Hay mucho de ésos, de antropología, en Hasta las cenizas. Pero también hay anécdotas. Como la de la primera vez que tuvo que afeitar a un muerto o fue a recoger a uno a su casa. «Cuando trabajé para Westwind tenía 23 años. Aquello era lo más parecido a un primer trabajo en serio que tenía. Me empleaba a fondo. Y cada vez que me ocurría algo extraño, o divertido, lo anotaba en una libreta. Así que cuando me puse a escribir el libro tenía un montón de historias que contar», recuerda. Lo que hizo con todas esas historias fue mezclarlas con algo de Historia, con mayúsculas. Desde la manera en que surgió la profesión de agente funerario en Estados Unidos o lo que cambió la industria el hecho de convertir el cadáver en un producto (cuando se empezó a popularizar el embalsamado). A todo aquel que haya disfrutado de algún capítulo de A dos metros bajo tierra, la ya clásica serie de Alan Ball, no le extranarán en absoluto las anécdotas de Caitlin.

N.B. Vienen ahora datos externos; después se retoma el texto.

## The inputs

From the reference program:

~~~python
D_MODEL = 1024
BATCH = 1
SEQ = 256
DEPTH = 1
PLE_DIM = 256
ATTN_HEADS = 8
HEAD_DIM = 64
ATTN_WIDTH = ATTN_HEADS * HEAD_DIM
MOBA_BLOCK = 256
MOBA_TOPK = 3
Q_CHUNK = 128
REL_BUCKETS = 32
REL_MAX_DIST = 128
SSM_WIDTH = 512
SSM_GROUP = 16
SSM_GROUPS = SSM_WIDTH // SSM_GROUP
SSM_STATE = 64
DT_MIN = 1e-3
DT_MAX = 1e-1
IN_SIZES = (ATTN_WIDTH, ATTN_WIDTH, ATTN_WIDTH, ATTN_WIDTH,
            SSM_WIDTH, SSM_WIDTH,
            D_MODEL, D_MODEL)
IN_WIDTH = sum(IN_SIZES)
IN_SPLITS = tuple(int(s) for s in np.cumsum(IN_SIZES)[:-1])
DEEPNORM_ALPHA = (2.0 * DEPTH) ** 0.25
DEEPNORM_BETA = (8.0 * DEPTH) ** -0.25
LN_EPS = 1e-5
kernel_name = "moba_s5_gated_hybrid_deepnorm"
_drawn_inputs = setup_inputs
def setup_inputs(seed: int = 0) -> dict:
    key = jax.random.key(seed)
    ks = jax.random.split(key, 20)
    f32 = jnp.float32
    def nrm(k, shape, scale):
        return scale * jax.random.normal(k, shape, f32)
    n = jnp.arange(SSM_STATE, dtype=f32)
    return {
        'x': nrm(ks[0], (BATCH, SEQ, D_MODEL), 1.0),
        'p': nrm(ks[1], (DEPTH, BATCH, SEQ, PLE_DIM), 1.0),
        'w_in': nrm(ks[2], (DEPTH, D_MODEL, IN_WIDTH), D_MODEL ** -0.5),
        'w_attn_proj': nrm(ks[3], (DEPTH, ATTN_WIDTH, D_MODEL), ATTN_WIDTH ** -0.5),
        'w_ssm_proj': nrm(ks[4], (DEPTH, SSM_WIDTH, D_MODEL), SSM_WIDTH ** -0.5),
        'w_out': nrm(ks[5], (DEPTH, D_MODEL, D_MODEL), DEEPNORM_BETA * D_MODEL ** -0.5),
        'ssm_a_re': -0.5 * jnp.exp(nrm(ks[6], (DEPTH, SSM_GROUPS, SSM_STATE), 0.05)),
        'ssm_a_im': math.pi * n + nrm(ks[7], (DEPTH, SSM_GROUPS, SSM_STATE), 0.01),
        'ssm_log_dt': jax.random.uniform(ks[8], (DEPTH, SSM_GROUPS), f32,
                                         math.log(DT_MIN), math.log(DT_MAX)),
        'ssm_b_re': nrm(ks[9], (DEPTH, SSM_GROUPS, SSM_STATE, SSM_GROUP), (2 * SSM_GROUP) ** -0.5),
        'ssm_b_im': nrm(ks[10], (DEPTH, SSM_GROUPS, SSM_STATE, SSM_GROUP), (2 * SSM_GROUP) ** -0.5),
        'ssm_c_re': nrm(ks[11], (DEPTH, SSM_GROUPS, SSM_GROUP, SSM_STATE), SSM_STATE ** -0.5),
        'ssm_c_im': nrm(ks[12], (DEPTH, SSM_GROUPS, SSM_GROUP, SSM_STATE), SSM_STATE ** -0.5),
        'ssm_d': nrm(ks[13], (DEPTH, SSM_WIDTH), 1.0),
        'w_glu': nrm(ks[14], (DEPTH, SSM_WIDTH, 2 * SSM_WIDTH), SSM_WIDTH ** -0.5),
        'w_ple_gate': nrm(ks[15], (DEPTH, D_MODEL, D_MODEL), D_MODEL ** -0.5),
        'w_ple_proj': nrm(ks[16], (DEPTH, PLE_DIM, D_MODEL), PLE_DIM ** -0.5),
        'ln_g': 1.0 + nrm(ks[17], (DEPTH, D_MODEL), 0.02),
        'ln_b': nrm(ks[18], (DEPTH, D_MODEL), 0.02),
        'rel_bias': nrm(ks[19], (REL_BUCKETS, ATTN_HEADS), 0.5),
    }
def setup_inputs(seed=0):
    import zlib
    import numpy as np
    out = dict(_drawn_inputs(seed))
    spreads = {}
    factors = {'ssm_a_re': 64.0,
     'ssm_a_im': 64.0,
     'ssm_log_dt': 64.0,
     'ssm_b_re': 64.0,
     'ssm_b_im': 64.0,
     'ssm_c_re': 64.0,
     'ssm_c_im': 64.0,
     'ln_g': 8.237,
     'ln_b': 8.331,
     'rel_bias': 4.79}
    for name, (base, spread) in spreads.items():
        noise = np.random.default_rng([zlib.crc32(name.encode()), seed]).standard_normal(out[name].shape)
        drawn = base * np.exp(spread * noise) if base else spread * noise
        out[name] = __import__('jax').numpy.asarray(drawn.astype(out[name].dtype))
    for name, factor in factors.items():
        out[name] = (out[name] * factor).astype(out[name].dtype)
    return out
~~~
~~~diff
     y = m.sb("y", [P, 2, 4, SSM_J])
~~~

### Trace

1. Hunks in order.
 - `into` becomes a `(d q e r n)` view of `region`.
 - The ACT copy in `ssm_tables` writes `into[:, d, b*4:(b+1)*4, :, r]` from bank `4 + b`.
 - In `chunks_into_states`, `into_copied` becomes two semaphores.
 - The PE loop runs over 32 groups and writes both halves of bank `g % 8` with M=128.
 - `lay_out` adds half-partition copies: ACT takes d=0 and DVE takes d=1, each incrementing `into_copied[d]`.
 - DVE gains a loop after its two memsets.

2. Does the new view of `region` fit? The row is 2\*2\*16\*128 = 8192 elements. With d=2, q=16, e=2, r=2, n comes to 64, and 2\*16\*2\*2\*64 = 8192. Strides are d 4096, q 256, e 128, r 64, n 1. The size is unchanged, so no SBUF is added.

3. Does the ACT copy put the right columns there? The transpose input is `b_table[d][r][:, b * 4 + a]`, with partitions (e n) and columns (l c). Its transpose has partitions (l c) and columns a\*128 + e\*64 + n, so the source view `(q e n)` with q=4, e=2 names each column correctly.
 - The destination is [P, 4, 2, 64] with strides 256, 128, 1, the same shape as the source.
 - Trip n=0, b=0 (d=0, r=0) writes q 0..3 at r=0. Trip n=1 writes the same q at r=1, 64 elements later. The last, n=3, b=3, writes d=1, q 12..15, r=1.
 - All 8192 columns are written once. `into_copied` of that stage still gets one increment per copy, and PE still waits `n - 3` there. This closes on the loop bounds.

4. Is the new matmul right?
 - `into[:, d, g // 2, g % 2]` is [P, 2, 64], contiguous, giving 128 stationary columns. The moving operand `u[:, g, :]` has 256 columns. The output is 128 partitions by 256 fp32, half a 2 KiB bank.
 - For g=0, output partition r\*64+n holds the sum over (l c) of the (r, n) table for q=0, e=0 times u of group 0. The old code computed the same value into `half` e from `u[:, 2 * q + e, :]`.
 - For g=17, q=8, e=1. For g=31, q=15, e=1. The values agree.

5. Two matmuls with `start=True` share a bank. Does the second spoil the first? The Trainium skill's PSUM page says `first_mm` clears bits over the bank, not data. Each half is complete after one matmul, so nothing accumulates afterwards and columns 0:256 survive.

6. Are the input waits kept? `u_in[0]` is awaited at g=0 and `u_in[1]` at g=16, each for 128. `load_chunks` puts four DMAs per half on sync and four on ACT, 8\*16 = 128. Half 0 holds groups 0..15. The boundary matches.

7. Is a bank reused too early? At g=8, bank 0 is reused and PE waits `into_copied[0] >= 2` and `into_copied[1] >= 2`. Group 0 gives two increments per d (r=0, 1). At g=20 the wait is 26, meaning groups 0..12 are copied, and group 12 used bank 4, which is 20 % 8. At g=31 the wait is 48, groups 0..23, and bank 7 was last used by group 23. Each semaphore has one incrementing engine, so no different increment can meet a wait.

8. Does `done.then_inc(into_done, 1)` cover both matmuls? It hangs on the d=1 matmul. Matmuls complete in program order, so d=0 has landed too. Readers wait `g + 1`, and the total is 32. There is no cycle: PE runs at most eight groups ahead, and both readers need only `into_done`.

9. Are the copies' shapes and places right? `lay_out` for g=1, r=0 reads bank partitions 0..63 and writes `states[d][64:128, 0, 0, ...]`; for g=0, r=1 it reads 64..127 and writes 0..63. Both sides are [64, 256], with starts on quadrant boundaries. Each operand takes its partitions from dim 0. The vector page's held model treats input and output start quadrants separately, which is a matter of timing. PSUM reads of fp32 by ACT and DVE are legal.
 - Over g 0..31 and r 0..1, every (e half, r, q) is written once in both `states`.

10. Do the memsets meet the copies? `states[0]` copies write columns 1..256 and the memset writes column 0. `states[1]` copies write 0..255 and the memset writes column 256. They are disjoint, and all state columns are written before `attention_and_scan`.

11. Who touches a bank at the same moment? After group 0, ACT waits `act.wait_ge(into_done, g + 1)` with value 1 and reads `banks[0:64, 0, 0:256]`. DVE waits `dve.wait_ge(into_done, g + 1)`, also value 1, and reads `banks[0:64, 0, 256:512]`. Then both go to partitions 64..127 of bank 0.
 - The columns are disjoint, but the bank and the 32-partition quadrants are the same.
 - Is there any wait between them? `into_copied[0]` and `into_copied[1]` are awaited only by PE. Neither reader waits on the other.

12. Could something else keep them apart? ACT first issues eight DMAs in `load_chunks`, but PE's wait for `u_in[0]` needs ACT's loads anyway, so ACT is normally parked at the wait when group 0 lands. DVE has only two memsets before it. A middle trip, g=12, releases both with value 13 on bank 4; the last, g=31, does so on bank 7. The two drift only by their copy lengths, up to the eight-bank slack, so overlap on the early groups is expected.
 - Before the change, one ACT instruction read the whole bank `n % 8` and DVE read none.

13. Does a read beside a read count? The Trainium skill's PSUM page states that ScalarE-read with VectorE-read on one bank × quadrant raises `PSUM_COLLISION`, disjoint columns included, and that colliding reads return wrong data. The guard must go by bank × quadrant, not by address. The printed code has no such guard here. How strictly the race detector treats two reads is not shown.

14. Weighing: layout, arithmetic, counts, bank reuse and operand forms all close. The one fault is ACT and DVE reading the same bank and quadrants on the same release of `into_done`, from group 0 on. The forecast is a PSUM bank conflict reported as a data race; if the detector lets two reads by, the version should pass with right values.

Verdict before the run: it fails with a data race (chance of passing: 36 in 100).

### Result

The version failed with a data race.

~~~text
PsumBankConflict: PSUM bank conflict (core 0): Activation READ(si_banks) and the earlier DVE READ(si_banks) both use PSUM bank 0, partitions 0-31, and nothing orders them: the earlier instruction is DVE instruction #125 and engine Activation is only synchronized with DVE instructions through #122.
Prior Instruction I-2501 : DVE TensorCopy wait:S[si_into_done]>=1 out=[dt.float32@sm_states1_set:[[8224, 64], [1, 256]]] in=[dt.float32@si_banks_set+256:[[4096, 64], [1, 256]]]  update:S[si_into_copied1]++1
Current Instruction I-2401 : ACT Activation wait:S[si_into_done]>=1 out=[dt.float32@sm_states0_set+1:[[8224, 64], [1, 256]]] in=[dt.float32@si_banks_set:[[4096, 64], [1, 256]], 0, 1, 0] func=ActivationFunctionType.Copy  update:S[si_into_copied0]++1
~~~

«Lo cierto es que la serie es muy realista», admite la ahora directora funeraria, de tan sólo 31 años y afincada en Los Angeles, donde también vive el agente funerario que asesoró a los guionistas de A dos metros bajo tierra. «Le conozco, somos buenos amigos», dice. La frialdad en cierto sentido burocrática que se impone en la serie, en todos y cada uno de los casos, es muy común, dice, en Estados Unidos. «El problema es que hay demasiadas leyes. La muerte debería desregularizarse», dice. En el canal de Youtube que puso en marcha al poco de publicarse el libro, Ask a Mortician, la gente le pregunta todo tipo de cosas. Como por ejemplo, si puede conservarse la calavera de un ser querido. «Sí, hay un lugar en el que puede hacerse: Oklahoma», contesta. «Siempre intento sonar divertida», dice.
Esa pregunta es un ejemplo, considera, de hasta qué punto las cosas deberían cambiar. «Estamos hablando de nuestros seres queridos. Deberíamos poder elegir», dice. En su funeraria, se hacen todo tipo de entierros. Se da tanta libertad a los familiares como las leyes permiten. «Dejamos que sean ellos quienes vistan al muerto, que caven el hoyo en el que lo van a enterrar, que puedan abrazarlo hasta el final», asegura. Doughty está convencida de que vivimos en una sociedad «que tiene una idea victoriana de los muertos: los vemos como algo peligroso», dice. ¿Cómo imagina su propio funeral? «Simplemente dejaré que mis amigos puedan tocarme, entrar en contacto con un cuerpo muerto, porque muchos de ellos no han visto jamás un cadáver, y que sean ellos los que me entierren, sin nada, en un agujero cavado en el suelo», contesta.